# Exercise brief
Wherever the word "unsqueeze" appears in the entries, copy the whole line.

# The data
....................

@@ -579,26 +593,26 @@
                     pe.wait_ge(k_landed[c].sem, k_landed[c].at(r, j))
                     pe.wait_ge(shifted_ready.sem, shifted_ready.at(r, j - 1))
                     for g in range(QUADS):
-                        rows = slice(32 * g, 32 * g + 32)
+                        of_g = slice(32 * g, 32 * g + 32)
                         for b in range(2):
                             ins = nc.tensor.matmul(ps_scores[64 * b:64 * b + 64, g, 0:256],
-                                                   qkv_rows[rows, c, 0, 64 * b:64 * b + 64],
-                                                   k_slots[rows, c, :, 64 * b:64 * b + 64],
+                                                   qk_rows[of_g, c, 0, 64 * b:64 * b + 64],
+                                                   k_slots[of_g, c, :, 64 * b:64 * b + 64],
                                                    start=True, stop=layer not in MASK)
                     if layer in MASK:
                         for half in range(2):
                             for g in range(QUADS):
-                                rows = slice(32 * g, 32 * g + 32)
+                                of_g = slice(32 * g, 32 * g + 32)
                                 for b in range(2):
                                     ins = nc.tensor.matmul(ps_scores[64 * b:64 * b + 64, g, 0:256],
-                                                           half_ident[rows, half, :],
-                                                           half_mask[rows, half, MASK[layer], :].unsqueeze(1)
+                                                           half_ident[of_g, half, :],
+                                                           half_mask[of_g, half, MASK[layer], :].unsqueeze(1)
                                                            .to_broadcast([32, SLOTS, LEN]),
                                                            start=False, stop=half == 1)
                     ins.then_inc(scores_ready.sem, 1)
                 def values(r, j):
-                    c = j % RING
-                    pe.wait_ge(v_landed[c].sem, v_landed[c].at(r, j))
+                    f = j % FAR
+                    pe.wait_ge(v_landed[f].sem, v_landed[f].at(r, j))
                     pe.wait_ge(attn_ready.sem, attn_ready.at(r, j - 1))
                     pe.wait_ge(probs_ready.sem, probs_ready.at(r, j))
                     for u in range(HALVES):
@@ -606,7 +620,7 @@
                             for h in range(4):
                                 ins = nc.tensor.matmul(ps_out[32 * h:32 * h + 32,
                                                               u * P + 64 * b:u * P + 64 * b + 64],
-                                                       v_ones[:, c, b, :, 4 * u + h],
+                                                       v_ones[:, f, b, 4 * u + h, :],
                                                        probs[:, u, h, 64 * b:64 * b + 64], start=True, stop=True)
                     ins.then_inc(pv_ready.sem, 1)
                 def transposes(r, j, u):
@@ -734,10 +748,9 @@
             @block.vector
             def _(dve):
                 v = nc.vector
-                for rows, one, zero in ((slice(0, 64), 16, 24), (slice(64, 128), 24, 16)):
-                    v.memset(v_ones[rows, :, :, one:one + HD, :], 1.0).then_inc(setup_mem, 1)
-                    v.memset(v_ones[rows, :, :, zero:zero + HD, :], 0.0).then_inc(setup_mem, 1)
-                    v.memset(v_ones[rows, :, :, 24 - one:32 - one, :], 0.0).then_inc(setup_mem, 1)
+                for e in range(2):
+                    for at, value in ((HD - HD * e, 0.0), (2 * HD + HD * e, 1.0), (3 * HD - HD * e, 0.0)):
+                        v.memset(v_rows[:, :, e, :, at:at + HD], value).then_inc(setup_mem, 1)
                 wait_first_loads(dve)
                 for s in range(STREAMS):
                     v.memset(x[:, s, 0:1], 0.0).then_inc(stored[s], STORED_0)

....................

# Result below
-                                                           half_mask[rows, half, MASK[layer], :].unsqueeze(1)
+                                                           half_mask[of_g, half, MASK[layer], :].unsqueeze(1)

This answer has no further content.